I am not sure that Melania Trump had the introduction of Henry IV Part 2 in mind when she sat down for her free and frank discussion with the jackals of the — er, with a respected ABC correspondent during her recent trip to Africa. But time and again she dilated upon the ‘unpleasant’, erring and intrusive ‘speculation’ of the media.
In Shakespeare’s play, the action starts with a warning: ‘Rumour is a pipe/ Blown by surmises, jealousies, conjectures/ And of so easy and so plain a stop/ That the blunt monster with uncounted heads,/ The still–discordant wavering multitude,/ Can play upon it.’
There are a lot of chattering, still discordant heads on view in Tom Llamas’s sit-down with the First Lady. ‘Once, a private woman,’ the two-L Llamas declares in his opening voice-over. ‘Now, the most deeply personal details of her life on full display.’

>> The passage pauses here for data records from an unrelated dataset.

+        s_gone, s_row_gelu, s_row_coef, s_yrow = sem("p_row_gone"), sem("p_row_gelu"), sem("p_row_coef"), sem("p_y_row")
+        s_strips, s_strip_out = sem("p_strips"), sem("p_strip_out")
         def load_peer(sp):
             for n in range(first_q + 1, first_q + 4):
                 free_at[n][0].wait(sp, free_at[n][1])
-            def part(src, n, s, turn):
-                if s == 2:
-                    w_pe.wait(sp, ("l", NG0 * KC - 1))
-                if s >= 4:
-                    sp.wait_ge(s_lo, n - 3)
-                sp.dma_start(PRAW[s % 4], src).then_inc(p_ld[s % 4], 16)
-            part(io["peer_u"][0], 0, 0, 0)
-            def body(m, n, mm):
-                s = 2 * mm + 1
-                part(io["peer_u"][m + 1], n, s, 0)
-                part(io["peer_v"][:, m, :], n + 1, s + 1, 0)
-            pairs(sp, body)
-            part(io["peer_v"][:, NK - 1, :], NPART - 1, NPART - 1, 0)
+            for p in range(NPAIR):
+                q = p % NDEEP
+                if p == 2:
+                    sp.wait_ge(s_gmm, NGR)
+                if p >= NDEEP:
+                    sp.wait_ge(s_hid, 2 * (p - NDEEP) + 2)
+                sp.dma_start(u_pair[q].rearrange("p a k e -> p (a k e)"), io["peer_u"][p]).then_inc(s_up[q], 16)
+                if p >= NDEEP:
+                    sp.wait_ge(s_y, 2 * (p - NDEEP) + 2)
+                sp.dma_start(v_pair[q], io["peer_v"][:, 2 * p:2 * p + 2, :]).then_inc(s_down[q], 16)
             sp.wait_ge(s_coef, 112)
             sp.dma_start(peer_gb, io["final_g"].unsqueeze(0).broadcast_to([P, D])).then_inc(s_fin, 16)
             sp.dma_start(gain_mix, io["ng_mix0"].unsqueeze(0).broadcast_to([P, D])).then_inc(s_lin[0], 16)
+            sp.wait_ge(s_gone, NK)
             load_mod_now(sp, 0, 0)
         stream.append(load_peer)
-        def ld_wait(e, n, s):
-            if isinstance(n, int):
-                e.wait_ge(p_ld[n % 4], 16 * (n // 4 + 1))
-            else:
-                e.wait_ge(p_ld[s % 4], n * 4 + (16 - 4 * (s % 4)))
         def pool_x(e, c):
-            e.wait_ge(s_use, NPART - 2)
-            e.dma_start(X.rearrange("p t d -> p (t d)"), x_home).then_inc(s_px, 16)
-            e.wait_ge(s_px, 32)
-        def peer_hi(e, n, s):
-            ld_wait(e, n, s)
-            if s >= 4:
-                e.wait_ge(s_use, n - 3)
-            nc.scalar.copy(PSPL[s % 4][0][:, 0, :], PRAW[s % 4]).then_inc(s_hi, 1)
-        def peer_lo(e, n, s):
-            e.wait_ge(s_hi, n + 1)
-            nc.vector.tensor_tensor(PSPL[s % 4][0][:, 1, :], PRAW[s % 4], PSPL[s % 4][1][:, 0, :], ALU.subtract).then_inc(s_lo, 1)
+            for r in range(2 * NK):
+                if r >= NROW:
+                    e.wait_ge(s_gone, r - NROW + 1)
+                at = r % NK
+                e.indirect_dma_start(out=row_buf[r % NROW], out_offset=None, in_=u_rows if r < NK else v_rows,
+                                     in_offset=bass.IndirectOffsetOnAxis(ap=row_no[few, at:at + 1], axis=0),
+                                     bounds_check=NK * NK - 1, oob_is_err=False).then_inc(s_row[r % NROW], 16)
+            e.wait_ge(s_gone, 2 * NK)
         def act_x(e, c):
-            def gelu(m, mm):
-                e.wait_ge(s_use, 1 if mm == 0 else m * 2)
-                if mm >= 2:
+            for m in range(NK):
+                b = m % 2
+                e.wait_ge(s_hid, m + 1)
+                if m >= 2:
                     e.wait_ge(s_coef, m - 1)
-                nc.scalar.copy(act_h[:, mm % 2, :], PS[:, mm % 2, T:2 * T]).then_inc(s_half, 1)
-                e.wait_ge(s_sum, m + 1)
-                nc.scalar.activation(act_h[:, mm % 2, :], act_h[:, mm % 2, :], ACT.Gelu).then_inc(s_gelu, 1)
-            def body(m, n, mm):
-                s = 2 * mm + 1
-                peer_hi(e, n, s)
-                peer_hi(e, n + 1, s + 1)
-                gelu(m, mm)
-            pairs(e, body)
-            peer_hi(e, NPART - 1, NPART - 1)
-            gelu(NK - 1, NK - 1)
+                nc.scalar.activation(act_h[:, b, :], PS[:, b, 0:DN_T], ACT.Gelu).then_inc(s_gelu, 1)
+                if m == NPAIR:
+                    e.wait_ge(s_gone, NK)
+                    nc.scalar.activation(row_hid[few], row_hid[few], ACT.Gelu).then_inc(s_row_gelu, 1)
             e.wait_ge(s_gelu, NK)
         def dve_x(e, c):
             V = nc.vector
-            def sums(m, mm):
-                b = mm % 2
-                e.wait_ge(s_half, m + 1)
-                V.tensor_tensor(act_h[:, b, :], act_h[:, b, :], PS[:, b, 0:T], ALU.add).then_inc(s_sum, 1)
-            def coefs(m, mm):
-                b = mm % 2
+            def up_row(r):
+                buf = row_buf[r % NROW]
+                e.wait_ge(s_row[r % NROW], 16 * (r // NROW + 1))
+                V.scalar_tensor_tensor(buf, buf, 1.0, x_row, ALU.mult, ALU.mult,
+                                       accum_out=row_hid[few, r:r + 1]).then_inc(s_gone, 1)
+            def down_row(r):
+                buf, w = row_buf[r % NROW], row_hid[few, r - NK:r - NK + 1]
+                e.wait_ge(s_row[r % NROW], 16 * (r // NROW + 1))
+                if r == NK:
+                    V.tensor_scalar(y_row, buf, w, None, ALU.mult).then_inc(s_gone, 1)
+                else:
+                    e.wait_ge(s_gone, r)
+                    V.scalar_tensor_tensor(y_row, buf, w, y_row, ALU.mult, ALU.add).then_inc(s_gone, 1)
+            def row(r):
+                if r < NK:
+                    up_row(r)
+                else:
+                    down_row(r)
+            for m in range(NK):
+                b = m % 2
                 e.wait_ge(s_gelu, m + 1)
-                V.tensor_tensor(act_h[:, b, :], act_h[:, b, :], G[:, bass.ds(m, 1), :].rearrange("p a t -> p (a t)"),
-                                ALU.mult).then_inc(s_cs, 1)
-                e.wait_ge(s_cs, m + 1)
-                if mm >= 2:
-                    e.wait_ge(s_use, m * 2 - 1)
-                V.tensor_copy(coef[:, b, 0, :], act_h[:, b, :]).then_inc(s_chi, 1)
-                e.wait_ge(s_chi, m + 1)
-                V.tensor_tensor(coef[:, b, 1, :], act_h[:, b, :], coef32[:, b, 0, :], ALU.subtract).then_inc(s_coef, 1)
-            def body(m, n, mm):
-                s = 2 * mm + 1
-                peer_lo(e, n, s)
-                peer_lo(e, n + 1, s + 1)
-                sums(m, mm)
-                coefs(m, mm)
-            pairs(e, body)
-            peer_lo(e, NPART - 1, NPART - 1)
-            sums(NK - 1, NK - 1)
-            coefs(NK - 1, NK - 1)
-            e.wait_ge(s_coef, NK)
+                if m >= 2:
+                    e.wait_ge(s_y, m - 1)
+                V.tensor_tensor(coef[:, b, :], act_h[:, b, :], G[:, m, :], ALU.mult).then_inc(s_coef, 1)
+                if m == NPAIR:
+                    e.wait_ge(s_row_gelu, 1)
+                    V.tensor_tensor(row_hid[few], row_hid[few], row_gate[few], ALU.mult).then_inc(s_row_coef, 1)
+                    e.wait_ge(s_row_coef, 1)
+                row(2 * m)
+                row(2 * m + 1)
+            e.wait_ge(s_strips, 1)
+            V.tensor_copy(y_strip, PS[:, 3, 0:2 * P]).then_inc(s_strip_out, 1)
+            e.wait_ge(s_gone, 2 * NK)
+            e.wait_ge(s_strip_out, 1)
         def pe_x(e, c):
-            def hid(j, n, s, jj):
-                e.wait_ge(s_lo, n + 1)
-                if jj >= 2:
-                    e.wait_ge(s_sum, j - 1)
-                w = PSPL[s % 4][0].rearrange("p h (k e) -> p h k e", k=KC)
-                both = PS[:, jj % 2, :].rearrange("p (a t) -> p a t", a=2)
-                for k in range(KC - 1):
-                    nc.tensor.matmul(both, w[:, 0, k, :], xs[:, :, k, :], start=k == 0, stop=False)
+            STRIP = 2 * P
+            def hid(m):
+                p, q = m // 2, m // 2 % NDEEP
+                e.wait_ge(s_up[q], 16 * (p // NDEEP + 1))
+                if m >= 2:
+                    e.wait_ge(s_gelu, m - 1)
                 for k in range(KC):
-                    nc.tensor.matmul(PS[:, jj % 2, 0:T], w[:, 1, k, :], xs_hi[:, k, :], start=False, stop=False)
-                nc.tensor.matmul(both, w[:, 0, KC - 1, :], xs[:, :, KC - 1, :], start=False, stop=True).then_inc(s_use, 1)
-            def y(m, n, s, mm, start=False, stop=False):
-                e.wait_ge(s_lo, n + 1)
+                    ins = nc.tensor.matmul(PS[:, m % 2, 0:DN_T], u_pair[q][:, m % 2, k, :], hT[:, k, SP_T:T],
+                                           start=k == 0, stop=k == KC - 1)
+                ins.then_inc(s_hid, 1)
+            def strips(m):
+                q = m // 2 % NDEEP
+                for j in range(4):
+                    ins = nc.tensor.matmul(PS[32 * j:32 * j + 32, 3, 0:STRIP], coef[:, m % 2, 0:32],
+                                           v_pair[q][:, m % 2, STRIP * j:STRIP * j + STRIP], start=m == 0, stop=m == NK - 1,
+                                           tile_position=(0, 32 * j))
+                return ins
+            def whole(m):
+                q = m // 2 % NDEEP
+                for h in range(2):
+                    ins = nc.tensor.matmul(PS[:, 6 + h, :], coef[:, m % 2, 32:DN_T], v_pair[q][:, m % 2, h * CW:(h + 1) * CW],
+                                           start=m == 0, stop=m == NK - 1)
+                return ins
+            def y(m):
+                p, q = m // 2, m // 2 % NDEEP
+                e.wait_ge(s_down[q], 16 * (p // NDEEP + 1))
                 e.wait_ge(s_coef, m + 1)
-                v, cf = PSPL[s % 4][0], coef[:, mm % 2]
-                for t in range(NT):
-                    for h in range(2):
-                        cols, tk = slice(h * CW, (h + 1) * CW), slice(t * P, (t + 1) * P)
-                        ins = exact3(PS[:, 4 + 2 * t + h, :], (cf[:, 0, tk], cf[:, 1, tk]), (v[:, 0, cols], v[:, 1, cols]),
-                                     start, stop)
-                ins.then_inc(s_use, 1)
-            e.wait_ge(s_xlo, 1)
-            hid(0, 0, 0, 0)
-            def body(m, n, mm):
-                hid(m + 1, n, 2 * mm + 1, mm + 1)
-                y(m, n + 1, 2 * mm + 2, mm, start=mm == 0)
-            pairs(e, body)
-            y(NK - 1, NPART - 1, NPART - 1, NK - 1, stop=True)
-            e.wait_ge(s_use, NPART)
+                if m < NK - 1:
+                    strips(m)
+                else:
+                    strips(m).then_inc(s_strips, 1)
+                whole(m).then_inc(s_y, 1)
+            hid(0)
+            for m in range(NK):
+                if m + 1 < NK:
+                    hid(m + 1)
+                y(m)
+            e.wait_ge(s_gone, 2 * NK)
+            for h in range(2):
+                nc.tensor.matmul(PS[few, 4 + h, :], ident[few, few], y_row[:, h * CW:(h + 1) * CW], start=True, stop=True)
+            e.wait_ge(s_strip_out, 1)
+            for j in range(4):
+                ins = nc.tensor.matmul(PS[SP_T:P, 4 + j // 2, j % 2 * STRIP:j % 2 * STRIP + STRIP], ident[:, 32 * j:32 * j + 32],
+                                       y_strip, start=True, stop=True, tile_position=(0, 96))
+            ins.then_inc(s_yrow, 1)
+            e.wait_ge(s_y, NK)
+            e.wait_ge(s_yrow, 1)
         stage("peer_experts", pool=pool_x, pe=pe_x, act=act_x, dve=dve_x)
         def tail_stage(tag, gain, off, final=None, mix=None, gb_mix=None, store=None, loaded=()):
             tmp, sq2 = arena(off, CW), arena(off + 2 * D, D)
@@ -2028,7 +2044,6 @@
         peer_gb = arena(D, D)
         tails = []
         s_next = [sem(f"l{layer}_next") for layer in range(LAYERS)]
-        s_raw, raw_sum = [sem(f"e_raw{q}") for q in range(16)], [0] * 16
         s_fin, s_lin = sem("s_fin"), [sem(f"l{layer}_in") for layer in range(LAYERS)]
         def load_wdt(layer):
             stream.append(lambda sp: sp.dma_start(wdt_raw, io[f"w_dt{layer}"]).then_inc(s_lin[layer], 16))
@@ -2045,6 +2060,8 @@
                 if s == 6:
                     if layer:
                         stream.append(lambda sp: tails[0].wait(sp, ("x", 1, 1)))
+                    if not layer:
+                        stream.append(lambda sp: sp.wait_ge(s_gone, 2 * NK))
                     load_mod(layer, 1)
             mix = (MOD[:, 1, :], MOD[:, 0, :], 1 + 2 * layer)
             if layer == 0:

Well, not really. ‘No topic is off limits,’ Llamas excitedly bleated. But although there were several embarrassing questions — the Access Hollywood tape made an appearance, as did Stormy Daniels — somehow the embarrassment pooled at the feet of the interviewer, not the interviewee. ‘Why are you asking her that?’ was a question I found myself posing frequently when wading through the muck of this interview.
The Slovenia-born Melania was a fashion model before meeting Donald Trump, and she is easily the most glamorous First Lady since Jackie Kennedy. Indeed, once you scrape off the fetid glint of Kennedy mystique, she is probably the most glamorous ever. Yet when she wears a white pith helmet on her trip to Africa the press goes wild. Isn’t a pith helmet a ‘symbol of colonialism’ and (alleged) European exploitation of Africa?
No. It’s a pith helmet. She wore a safari hat on a safari, as one of Melania’s spokeswomen tartly observed. Get over it.
‘But she posed in front of the Sphinx dressed like some character out of Raiders of the Lost Ark!’ ‘There’s fashion and there’s costume,’ intoned one talking head, ‘and this is costume.’
Melania had the perfect comeback: ‘I wish people would focus on what I do, not what I wear.’
I suppose it is not surprising that clothes should loom large in a discussion of Melania Trump. She is a beautiful woman with a striking sense of fashion and a closet full of fetching duds. Really, she is just following Polonius’s advice: ‘Costly thy habit as thy purse can buy/ But not expressed in fancy, rich not gaudy…’ But of course the media interest in Melania Trump’s wardrobe is an extension of their hatred of her husband.
Heading down to Texas to meet the children of illegal immigrants, she wears a coat with the legend ‘I really don’t care, do you?’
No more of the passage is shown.